Shin Hye Kim, Keng Lu Tan, Sang Yeon Lee, Dae Woo Kim, Sue Shin, Hong-Ryul Jin

Abstract

This study investigated on bacterial contamination of the rhinoplasty field. The effect of preoperative chlorhexidine treatment on decreasing bacterial contamination in the rhinoplasty field is examined. Thirty patients who underwent rhinoplasty were block randomized into a chlorhexidine, regular-soap, or control group comprising ten participants each. The chlorhexidine group was subjected to chlorhexidine showering, shampooing, and facial-cleansing 12 h prior to the operation. The regular-soap group was subjected to cleansing with regular soap, and the control group did not have any skin pretreatment.

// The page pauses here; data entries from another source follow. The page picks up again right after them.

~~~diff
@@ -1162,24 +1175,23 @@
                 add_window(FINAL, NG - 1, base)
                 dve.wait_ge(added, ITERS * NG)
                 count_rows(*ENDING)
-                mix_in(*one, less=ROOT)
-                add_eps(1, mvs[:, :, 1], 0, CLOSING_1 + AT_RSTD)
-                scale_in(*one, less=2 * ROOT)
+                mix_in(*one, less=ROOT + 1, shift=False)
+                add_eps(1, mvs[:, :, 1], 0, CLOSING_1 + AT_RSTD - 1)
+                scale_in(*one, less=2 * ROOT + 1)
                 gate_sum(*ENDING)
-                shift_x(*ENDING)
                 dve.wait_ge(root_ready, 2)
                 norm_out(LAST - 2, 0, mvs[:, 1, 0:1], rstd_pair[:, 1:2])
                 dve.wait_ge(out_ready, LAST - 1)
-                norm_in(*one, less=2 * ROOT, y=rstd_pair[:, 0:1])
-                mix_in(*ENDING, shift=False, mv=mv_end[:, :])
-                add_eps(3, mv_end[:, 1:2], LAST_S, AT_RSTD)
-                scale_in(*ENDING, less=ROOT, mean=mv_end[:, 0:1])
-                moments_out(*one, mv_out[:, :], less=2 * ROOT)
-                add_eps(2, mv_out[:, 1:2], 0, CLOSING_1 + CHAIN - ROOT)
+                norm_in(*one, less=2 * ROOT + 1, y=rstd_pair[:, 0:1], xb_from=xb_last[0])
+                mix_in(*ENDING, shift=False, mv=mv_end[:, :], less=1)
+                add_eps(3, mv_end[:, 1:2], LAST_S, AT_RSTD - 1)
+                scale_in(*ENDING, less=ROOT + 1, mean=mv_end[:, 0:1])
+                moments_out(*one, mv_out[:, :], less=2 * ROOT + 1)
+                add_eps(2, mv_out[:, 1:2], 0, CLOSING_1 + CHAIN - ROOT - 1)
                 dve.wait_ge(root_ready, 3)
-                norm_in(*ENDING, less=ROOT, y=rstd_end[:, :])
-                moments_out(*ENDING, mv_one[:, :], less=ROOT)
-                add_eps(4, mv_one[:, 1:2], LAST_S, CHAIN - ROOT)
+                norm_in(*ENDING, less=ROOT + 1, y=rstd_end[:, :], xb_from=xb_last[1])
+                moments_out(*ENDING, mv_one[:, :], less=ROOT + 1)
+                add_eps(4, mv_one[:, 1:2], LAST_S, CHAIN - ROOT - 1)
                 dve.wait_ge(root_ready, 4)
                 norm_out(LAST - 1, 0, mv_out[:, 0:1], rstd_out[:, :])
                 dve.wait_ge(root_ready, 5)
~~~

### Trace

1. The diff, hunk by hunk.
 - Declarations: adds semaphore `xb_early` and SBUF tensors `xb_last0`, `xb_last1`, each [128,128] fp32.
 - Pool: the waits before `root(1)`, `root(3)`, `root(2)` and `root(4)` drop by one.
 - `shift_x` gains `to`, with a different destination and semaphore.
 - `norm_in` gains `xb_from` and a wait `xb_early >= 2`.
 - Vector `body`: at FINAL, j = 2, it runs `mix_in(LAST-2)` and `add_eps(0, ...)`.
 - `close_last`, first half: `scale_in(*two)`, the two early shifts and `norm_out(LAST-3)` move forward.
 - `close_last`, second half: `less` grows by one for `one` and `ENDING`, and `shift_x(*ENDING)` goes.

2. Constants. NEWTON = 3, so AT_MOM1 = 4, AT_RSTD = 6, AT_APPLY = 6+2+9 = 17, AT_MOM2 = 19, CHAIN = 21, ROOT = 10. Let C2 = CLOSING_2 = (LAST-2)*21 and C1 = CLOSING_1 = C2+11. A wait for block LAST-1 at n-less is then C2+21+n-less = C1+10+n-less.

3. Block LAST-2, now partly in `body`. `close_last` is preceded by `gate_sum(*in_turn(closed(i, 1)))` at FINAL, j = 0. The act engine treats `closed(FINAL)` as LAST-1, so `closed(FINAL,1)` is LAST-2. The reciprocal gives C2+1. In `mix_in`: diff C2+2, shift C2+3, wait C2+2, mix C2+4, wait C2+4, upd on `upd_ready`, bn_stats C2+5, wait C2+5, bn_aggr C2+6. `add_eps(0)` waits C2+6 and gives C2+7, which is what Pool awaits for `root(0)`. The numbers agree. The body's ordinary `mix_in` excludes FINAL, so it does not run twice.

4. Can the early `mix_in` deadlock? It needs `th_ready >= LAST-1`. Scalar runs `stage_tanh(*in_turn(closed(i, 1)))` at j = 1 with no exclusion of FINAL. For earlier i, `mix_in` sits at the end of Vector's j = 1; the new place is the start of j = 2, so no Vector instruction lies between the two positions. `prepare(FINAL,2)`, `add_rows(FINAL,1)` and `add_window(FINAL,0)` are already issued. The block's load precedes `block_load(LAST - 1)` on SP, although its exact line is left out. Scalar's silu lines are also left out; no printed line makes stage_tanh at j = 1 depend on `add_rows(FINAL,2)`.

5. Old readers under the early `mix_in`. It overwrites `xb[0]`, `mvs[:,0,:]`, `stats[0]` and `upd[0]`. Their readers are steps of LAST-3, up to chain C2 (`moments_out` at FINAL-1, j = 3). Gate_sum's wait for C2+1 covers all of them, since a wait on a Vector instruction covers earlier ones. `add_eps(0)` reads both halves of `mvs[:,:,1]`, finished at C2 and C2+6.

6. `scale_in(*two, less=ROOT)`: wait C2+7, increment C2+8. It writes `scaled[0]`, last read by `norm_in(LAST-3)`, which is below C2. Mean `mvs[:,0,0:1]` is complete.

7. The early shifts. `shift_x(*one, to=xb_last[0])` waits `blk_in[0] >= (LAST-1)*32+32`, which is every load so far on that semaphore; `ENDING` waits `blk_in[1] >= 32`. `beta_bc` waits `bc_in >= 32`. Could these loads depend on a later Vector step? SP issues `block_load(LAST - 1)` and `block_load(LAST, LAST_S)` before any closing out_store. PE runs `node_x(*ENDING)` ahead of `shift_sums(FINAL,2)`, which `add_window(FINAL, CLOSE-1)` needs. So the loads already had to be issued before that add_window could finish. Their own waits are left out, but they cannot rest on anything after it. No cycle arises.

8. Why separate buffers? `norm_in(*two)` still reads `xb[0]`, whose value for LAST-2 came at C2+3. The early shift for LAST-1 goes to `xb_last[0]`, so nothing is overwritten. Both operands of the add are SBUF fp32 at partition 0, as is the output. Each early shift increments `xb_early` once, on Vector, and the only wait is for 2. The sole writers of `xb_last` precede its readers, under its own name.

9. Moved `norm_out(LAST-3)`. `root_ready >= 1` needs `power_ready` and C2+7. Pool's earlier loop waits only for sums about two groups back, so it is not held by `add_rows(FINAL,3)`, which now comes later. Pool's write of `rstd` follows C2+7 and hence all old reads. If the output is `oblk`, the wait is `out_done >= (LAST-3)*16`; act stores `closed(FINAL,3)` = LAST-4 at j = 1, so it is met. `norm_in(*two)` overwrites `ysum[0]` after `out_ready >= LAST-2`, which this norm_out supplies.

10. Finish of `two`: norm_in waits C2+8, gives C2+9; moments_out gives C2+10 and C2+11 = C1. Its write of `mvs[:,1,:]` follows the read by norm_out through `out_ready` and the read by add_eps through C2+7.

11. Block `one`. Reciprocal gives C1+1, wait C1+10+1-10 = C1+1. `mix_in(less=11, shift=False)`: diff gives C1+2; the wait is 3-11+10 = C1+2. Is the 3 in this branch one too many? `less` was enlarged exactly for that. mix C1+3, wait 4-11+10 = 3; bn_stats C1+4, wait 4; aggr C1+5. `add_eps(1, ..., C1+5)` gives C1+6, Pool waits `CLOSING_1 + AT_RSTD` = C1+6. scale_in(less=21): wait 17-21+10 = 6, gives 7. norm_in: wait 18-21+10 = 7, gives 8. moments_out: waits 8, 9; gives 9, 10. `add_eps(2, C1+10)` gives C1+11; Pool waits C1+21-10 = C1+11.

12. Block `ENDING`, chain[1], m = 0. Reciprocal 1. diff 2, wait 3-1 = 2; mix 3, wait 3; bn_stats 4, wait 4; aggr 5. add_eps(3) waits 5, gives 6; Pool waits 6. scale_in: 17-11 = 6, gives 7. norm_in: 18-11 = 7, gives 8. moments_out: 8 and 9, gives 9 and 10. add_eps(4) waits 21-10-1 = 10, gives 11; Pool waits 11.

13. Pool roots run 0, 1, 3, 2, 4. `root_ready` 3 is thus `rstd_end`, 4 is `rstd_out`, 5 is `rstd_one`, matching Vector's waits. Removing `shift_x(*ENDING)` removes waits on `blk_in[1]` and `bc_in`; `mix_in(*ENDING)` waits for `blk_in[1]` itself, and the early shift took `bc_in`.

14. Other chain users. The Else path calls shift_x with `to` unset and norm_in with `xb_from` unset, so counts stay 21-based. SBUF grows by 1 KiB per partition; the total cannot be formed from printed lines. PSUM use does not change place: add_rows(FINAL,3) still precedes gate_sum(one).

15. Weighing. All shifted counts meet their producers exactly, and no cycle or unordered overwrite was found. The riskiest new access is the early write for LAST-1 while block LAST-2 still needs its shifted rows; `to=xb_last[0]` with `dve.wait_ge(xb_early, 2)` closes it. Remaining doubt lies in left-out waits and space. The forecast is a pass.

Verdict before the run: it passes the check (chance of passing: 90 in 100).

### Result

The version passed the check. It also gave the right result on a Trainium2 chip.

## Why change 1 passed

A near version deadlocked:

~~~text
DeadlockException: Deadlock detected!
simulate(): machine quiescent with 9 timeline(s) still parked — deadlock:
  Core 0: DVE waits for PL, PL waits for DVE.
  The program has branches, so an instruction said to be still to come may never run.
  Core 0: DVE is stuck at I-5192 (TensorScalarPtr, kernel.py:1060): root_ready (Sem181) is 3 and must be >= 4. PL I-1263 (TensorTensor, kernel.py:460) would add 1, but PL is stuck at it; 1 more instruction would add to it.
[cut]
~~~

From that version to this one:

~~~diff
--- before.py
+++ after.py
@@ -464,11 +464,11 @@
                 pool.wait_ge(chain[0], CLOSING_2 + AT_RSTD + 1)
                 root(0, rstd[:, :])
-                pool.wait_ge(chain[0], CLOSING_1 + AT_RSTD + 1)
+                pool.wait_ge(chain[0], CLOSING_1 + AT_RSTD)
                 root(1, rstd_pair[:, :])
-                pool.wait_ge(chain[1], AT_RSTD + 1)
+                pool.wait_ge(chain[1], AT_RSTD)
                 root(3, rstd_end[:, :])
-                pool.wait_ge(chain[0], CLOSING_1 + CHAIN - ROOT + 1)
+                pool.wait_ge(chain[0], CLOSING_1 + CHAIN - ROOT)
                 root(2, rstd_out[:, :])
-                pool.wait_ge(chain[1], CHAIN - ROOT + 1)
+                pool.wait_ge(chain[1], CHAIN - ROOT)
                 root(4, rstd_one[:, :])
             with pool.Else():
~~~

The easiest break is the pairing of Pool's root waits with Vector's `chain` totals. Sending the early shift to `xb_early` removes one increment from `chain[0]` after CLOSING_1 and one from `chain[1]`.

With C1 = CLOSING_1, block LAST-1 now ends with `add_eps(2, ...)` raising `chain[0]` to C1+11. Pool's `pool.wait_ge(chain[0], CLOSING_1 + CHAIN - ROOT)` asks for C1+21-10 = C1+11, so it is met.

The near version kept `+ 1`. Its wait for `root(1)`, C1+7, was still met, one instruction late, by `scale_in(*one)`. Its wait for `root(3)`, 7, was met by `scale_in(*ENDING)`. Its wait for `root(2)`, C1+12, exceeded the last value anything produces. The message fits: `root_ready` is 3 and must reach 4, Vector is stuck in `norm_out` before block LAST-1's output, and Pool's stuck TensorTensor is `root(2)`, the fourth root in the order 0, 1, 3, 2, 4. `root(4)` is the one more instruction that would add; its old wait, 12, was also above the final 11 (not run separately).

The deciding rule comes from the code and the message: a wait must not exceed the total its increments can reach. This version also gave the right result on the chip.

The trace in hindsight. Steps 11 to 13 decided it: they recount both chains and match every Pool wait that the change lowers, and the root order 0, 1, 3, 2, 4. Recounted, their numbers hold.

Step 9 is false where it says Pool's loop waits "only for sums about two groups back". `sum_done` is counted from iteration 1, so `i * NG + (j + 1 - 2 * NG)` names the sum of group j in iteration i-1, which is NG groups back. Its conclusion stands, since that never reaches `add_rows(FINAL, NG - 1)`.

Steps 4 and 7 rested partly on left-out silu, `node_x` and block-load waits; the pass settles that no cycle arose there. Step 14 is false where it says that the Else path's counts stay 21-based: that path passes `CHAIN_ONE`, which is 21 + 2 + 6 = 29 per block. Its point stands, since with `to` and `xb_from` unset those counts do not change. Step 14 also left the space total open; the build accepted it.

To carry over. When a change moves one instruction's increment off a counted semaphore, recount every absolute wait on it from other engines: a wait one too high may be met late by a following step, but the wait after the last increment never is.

Bacterial cultures were done 12 h preoperatively from nasal cavity and perinasal skin, immediately preoperatively from perinasal skin and at 1 and 2 h intraoperatively from operation field. Culture results were compared between the three groups, according to operation time, or whether infection-prone procedure was performed. The bacterial species and colony-forming unit numbers at preoperative nasal cavity and perinasal skin were similar. In all three groups, Coagulase-negative staphylococcus was the most common bacteria found in the rhinoplasty field. The numbers of Staphylococcus aureus and Corynebacterium decreased rapidly after preoperative chlorhexidine treatment. The infection-prone procedure was associated with increased bacterial numbers over time during the operation. In all three groups, there was no postoperative infection in a follow-up period of 6 months. Rhinoplasty is confirmed as a clean contaminated operation with skin flora consistently found in the operation field. Chlorhexidine pretreatment in rhinoplasty patients has a tendency to decrease the numbers of Staphylococcus aureus and Corynebacterium on the perinasal skin. Randomized controlled trial, Level I.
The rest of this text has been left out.